The Creatine Shuttle in Colorectal Cancer
Despite advancements in treatment options for colorectal cancer (CRC), incidence and mortality rates remain high. The metabolism of CRC cells is distinctly different from that of normal cells, and understanding these metabolic alterations is crucial for devising new targeted therapies. The creatine shuttle system plays a pivotal role in cellular energy metabolism, particularly in high-energy demanding tissues such as muscle and brain. However, its involvement in CRC cells has remained largely unexplored until now.
Creatine kinase, also known as CK or creatine phosphokinase, is an enzyme that catalyzes the transfer of a phosphate group from creatine phosphate to adenosine diphosphate (ADP), thereby regenerating adenosine triphosphate (ATP), which is the primary energy source for cells. CK exists in different forms or isoenzymes. In this study, the researchers investigated the expression and role of creatine kinase B (CKB) and mitochondrial creatine kinase (MTCK) in CRC tissues. They also explored the inhibitory effect of dinitrofluorobenzene (DNFB) on CKB and MTCK activity and its impact on CRC cell growth, stemness, mitochondrial function, energy metabolism, and cancer metastasis.

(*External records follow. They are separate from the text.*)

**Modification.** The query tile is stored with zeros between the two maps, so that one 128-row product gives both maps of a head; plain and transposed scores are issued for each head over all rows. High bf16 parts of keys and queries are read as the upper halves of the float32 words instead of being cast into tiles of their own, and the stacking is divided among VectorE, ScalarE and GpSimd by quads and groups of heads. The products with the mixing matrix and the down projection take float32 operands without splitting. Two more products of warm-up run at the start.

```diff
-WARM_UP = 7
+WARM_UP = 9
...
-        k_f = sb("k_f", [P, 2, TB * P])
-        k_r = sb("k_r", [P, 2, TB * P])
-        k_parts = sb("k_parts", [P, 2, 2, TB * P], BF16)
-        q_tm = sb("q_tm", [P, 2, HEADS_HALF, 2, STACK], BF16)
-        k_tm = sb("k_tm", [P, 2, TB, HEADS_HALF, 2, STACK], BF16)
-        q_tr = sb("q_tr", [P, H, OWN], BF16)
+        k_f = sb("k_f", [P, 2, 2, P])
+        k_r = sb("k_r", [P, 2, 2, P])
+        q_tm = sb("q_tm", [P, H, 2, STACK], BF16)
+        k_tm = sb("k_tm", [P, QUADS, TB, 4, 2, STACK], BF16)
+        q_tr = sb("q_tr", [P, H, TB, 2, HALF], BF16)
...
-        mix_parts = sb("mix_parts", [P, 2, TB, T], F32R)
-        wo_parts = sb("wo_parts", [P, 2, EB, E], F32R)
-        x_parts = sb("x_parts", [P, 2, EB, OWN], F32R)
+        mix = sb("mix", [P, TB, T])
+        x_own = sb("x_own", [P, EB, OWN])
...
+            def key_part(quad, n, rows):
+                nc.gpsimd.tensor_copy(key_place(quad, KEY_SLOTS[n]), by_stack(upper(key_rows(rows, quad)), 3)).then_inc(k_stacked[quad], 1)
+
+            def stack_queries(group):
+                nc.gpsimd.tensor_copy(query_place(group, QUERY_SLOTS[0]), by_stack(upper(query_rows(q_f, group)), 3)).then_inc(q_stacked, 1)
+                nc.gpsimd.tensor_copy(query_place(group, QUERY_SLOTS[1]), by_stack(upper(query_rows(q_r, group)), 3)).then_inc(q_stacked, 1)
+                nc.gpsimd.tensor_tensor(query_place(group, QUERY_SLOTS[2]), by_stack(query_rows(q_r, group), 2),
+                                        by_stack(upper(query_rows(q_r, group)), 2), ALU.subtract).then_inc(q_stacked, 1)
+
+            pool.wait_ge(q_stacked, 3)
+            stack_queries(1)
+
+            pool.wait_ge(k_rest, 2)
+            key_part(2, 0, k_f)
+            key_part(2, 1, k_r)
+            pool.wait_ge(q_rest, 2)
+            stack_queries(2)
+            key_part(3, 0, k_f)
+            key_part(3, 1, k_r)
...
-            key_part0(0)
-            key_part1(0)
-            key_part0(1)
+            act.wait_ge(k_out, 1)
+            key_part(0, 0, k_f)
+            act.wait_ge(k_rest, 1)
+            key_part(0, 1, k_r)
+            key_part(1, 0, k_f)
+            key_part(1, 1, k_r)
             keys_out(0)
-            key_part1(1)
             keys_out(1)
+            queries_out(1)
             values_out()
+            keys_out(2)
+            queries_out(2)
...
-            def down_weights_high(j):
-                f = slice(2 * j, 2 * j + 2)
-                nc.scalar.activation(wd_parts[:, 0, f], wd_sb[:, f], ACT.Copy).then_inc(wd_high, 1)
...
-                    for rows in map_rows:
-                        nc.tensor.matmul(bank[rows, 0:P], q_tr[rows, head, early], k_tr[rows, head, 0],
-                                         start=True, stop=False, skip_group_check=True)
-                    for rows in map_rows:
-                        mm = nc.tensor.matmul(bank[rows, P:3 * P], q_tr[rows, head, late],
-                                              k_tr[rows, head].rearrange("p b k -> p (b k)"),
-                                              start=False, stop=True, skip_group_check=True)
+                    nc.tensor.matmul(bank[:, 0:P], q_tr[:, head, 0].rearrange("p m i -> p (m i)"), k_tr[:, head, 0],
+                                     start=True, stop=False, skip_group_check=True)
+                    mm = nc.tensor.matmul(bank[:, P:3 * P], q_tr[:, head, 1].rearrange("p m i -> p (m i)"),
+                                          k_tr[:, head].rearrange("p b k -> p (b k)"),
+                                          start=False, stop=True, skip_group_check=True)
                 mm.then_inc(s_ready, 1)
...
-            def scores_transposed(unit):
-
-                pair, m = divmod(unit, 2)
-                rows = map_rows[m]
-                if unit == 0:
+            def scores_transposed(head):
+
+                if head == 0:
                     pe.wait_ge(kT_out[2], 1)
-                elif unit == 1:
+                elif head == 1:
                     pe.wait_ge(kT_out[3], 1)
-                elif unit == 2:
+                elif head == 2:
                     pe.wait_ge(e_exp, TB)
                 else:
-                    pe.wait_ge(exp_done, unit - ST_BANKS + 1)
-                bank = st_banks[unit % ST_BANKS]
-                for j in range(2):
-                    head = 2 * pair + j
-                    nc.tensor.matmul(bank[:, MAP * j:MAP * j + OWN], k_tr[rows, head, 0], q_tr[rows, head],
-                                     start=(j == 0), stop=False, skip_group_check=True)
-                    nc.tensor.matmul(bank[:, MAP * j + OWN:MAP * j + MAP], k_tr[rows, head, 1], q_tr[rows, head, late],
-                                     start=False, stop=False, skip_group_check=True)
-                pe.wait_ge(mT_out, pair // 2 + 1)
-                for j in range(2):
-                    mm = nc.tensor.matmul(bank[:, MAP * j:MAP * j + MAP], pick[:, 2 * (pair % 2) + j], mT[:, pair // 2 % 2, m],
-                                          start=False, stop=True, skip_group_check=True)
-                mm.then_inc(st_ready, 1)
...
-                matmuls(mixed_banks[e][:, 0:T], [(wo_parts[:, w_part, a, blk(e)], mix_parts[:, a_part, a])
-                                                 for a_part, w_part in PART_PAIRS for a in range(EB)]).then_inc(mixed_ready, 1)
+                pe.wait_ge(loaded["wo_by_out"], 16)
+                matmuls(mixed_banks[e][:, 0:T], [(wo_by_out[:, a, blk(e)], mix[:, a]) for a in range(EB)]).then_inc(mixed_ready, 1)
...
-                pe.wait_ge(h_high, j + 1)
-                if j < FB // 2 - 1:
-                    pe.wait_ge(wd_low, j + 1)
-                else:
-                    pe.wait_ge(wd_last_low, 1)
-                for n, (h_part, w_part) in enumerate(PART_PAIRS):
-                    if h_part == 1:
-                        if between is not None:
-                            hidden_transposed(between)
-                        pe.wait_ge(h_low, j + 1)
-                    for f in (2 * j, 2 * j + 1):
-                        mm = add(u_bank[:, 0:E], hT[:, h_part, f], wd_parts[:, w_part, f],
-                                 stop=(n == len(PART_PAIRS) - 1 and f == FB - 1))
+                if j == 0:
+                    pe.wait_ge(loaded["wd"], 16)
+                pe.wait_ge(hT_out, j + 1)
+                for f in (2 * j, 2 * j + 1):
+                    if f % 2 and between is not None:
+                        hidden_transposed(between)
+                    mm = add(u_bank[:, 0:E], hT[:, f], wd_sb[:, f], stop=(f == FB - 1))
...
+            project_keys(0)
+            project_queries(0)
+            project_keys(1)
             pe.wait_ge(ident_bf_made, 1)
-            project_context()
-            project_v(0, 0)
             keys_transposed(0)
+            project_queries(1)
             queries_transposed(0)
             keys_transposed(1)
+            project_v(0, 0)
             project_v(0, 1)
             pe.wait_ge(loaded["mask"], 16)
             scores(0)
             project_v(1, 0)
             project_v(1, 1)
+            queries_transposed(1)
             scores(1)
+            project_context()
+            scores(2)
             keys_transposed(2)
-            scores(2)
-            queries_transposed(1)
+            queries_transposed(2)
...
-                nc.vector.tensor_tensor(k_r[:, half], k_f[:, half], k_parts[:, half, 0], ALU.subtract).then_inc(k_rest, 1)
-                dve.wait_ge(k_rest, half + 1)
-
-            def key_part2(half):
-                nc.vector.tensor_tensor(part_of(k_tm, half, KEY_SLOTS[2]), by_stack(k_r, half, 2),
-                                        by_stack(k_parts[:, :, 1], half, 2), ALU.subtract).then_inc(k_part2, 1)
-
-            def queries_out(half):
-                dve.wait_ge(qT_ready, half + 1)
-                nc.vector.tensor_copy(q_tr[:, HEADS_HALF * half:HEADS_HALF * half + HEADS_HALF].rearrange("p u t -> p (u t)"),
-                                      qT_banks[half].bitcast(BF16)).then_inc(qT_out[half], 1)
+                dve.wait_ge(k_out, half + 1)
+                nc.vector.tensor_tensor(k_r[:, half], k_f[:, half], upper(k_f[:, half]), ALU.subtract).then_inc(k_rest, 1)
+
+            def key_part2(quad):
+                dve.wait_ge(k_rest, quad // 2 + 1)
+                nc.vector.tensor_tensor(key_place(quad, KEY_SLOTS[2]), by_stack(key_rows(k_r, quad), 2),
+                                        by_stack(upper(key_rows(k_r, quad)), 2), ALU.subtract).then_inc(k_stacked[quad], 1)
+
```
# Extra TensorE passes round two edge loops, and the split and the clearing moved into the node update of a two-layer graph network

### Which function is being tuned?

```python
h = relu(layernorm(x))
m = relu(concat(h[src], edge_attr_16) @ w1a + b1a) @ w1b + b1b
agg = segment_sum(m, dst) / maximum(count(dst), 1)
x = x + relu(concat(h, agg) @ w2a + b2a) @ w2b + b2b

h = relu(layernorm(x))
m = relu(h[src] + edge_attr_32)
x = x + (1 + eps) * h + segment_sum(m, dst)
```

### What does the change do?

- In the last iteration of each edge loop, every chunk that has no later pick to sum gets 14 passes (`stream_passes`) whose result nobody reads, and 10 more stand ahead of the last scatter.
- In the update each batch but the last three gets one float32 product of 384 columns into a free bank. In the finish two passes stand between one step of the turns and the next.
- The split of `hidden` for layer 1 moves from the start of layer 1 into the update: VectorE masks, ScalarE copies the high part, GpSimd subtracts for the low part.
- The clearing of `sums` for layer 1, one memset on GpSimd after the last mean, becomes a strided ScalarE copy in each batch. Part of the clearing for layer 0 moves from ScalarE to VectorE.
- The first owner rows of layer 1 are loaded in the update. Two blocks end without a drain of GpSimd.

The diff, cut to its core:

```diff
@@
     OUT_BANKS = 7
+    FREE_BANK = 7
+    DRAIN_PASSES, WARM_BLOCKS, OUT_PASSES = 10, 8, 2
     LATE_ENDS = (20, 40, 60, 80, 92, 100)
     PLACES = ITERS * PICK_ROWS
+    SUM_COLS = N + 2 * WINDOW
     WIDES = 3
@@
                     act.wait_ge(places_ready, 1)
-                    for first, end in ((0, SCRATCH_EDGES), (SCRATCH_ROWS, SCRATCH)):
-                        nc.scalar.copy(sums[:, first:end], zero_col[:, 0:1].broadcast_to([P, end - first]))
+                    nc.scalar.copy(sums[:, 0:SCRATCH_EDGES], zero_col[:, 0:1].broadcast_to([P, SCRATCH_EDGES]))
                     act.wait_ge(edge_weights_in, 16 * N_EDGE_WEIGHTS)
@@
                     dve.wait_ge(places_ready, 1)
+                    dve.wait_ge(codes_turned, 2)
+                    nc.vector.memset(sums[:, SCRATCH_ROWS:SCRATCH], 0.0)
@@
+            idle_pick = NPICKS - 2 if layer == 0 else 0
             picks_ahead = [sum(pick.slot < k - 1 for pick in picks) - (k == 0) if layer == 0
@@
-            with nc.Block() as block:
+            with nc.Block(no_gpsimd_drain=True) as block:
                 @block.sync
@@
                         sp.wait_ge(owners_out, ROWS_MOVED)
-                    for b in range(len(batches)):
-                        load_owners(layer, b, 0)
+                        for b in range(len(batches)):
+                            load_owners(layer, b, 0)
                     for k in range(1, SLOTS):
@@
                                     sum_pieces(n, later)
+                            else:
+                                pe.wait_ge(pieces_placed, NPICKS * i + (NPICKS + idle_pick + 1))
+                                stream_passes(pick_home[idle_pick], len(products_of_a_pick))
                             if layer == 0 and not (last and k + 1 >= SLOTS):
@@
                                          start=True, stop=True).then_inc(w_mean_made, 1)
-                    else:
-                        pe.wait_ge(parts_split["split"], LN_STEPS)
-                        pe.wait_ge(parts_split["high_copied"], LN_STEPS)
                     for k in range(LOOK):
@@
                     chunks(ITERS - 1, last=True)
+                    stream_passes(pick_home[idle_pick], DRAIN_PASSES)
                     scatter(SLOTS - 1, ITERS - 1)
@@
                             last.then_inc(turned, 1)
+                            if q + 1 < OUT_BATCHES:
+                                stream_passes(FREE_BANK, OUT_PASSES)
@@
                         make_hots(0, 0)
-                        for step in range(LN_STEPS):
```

Inhibition of the Creatine Shuttle
The team used tissue arrays to examine CKB and MTCK expression in CRC tissues. Both proteins were highly expressed in high-grade tumors and cases with distant metastasis. Liver metastases showed higher expression compared to primary tumors, suggesting a role in CRC progression and metastasis.
DNFB, an inhibitor of CK activity, reduced CK activity and inhibited cell growth in CT26 and HT29 CRC cell lines. HT29 cells, with higher CKB and MTCK levels, were less sensitive to DNFB than CT26 cells. DNFB treatment decreased cell number, stem cell marker expression and impaired sphere formation in CT26 and HT29 cells. Knockdown of CKB or MTCK showed similar effects, indicating specificity to CK inhibition. DNFB also inhibited mitochondrial function and energy metabolism, decreasing mitochondrial membrane potential, increasing ROS production, and reducing OCR and ATP production in both cell lines.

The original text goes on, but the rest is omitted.